* _Task details_
Report each line of the data below in which "lost" appears.
-=-=-
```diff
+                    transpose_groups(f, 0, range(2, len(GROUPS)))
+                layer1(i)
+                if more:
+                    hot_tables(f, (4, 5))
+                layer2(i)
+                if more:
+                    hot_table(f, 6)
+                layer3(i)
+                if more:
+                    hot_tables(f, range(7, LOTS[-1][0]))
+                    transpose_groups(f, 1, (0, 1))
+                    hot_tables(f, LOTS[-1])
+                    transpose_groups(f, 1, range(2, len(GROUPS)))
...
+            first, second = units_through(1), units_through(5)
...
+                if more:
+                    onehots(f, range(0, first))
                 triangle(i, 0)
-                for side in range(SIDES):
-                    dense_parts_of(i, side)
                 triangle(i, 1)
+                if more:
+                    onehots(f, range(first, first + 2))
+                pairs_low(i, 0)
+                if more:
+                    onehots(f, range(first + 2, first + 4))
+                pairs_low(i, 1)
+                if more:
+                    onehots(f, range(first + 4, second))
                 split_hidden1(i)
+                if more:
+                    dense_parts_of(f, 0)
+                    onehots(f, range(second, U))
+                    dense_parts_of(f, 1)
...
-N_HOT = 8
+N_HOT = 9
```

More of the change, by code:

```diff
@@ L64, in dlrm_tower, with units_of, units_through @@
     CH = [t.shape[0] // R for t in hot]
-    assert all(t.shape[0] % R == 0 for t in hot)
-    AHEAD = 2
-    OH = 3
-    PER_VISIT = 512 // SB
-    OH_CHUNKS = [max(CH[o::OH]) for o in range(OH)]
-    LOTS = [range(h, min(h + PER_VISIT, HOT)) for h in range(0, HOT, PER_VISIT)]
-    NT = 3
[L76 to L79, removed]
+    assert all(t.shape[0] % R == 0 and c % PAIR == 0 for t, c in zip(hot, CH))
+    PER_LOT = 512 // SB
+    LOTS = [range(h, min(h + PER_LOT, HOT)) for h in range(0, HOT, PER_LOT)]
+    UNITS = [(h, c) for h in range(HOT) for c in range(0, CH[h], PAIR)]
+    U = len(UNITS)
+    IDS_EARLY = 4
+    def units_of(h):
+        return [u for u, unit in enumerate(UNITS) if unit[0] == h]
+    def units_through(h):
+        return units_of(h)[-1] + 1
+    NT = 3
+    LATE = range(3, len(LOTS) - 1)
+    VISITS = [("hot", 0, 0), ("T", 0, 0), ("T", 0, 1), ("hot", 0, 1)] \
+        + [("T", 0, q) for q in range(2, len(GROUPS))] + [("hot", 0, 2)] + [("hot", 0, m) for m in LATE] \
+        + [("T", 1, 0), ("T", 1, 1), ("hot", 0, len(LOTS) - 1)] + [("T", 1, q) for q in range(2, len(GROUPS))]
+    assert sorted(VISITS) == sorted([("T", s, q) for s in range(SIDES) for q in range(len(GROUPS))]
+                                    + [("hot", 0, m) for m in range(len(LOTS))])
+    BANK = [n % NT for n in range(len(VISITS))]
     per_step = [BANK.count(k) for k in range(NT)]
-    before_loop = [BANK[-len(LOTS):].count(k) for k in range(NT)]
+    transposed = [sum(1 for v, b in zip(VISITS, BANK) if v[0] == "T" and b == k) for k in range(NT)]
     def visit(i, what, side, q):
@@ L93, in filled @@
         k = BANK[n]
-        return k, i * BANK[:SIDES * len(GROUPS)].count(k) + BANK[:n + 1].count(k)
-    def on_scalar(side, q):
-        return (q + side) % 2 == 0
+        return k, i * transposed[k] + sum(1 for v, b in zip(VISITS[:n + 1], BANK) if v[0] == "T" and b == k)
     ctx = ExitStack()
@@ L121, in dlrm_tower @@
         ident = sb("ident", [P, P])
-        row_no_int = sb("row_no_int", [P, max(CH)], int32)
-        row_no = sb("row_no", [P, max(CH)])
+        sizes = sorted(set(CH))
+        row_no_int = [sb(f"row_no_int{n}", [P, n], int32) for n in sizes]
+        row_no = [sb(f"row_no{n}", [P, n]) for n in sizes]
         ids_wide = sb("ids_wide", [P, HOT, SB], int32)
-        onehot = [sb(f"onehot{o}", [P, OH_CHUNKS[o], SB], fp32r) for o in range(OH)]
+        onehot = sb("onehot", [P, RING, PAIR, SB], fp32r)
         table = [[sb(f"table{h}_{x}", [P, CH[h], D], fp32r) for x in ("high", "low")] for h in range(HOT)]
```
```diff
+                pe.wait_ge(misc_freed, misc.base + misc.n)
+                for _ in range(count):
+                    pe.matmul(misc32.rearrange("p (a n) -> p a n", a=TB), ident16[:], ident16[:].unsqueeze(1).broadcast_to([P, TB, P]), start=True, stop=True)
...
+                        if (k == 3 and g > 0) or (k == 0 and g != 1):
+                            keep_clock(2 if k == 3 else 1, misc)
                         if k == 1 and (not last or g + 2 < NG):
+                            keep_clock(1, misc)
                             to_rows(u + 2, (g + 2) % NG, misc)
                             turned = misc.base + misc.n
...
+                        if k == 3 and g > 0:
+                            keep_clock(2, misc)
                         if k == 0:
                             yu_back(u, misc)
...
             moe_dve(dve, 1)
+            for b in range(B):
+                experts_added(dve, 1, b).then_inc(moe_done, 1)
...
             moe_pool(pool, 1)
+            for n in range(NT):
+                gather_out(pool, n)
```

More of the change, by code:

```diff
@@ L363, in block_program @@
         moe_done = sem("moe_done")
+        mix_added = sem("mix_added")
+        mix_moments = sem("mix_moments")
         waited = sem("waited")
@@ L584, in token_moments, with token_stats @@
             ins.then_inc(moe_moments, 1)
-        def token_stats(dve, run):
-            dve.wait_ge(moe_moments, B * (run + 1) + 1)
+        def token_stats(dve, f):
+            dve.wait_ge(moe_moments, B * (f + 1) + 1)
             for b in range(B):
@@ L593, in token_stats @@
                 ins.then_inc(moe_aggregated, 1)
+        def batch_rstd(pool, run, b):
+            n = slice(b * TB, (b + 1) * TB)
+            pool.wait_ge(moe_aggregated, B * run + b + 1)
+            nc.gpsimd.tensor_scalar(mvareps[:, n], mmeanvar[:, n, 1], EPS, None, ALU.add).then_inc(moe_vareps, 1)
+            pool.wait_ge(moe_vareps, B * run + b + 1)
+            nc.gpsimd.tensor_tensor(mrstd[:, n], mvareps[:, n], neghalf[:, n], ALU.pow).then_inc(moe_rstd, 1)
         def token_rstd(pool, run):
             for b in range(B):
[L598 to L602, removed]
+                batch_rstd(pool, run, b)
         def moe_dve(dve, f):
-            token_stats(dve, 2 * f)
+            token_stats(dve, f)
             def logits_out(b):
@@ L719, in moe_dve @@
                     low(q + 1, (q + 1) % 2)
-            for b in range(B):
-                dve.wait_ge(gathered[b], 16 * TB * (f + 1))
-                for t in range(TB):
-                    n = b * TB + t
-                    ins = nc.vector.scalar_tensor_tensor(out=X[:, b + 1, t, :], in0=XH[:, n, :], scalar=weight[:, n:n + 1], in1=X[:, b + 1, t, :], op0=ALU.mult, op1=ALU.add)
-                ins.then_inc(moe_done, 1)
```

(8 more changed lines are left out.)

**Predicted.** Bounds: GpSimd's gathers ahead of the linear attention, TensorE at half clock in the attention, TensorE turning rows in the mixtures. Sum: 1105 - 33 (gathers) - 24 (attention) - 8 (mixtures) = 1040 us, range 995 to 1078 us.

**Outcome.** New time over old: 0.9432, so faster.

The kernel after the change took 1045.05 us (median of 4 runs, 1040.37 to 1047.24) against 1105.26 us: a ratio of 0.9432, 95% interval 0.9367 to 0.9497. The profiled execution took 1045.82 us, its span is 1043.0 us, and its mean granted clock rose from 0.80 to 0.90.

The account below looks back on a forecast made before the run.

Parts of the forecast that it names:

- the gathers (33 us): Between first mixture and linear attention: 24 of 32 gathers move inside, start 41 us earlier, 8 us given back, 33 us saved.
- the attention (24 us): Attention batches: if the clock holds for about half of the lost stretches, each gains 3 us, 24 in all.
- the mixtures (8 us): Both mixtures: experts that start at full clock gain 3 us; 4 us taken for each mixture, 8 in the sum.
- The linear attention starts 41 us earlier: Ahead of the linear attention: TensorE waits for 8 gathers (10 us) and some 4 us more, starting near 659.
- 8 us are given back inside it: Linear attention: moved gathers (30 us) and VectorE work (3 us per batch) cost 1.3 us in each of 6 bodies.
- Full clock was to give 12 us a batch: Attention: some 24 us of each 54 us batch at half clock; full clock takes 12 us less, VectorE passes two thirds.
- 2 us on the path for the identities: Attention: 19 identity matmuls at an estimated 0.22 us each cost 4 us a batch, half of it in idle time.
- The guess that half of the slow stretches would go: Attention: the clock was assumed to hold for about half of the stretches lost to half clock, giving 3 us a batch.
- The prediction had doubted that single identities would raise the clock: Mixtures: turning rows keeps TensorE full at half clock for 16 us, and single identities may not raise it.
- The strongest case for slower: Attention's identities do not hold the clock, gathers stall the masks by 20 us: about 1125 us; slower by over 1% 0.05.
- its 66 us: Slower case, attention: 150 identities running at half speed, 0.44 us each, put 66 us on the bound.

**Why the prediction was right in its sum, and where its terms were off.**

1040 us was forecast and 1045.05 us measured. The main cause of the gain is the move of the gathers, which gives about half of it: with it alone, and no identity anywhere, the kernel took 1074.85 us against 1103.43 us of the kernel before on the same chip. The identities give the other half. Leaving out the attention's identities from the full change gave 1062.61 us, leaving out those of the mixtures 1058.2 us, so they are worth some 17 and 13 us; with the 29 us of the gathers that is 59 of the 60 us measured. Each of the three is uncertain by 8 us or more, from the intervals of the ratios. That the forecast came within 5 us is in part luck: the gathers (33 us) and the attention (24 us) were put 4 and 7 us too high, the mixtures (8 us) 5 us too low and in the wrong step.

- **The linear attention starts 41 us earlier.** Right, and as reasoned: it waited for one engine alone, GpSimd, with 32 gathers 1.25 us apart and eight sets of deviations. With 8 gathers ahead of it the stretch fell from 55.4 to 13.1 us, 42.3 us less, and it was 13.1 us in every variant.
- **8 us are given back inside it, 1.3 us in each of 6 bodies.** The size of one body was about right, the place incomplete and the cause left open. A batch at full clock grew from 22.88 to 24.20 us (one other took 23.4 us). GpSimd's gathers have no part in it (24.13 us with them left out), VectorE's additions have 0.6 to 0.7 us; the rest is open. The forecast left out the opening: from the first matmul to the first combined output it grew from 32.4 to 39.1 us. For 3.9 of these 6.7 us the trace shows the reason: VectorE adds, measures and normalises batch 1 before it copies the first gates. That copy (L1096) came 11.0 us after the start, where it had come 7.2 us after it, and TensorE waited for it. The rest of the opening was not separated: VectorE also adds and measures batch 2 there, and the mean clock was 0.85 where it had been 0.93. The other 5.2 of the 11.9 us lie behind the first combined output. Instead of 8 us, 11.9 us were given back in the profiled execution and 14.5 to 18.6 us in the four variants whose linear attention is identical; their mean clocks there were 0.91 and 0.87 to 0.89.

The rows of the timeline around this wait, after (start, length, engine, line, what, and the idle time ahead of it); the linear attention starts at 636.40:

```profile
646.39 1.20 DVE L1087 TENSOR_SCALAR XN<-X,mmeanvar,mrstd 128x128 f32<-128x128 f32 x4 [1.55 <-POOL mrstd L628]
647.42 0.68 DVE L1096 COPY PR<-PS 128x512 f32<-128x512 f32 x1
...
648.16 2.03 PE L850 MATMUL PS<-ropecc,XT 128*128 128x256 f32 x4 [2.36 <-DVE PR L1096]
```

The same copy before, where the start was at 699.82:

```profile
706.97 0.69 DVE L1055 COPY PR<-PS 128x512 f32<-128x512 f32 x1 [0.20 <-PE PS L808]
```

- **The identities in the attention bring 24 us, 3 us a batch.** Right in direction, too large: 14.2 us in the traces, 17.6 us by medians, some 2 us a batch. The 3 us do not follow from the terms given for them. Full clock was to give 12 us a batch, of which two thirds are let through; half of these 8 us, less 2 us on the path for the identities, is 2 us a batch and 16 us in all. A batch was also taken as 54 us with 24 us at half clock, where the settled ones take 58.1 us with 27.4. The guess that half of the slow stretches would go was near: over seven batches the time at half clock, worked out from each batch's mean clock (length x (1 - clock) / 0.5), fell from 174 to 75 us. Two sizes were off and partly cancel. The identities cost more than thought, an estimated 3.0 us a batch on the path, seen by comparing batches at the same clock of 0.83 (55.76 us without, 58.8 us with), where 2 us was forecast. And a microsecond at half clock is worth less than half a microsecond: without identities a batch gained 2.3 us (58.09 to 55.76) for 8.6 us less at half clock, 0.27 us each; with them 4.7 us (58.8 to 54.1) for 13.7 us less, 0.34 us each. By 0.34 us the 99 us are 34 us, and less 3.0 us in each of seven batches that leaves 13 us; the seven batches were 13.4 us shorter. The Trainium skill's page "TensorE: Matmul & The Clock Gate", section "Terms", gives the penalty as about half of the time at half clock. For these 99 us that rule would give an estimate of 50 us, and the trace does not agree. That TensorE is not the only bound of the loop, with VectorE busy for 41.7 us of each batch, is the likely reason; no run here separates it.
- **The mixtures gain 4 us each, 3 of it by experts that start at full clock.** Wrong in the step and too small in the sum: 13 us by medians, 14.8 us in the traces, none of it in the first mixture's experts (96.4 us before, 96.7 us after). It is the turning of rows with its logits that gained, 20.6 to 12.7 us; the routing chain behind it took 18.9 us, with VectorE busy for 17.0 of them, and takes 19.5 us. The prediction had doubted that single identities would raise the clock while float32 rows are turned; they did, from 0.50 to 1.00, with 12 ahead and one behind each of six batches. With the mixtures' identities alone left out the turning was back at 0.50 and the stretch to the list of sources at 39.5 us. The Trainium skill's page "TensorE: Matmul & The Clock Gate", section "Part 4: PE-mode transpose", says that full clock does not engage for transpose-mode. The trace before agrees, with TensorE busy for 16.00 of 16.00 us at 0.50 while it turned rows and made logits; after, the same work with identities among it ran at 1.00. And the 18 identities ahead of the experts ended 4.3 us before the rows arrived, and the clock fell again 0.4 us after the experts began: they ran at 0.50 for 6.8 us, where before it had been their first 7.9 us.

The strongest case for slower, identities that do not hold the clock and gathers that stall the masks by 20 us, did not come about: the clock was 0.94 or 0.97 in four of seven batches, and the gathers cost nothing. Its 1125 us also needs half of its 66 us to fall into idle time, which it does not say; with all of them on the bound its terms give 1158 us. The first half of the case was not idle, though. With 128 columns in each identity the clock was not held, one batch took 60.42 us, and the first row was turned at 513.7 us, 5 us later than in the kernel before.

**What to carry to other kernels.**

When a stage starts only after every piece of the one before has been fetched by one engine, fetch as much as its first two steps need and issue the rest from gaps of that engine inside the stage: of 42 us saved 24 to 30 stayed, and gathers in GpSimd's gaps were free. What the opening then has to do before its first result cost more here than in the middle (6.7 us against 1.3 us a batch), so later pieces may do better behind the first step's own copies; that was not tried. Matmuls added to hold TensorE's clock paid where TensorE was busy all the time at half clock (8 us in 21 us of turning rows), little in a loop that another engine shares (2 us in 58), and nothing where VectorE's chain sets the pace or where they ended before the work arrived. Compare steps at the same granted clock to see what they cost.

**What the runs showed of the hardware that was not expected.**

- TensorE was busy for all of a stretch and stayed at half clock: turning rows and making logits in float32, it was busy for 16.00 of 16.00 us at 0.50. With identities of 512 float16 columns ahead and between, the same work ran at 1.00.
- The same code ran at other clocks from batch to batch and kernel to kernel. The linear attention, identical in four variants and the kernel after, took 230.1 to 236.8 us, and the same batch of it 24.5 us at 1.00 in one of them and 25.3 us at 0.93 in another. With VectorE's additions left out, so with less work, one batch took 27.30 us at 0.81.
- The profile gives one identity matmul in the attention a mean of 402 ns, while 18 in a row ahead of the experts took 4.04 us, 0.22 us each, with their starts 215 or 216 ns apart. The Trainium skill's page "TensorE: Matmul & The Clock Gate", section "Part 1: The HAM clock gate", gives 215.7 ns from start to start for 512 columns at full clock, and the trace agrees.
-=-=-
* _Task solution_
- the attention (24 us): Attention batches: if the clock holds for about half of the lost stretches, each gains 3 us, 24 in all.
- The guess that half of the slow stretches would go: Attention: the clock was assumed to hold for about half of the stretches lost to half clock, giving 3 us a batch.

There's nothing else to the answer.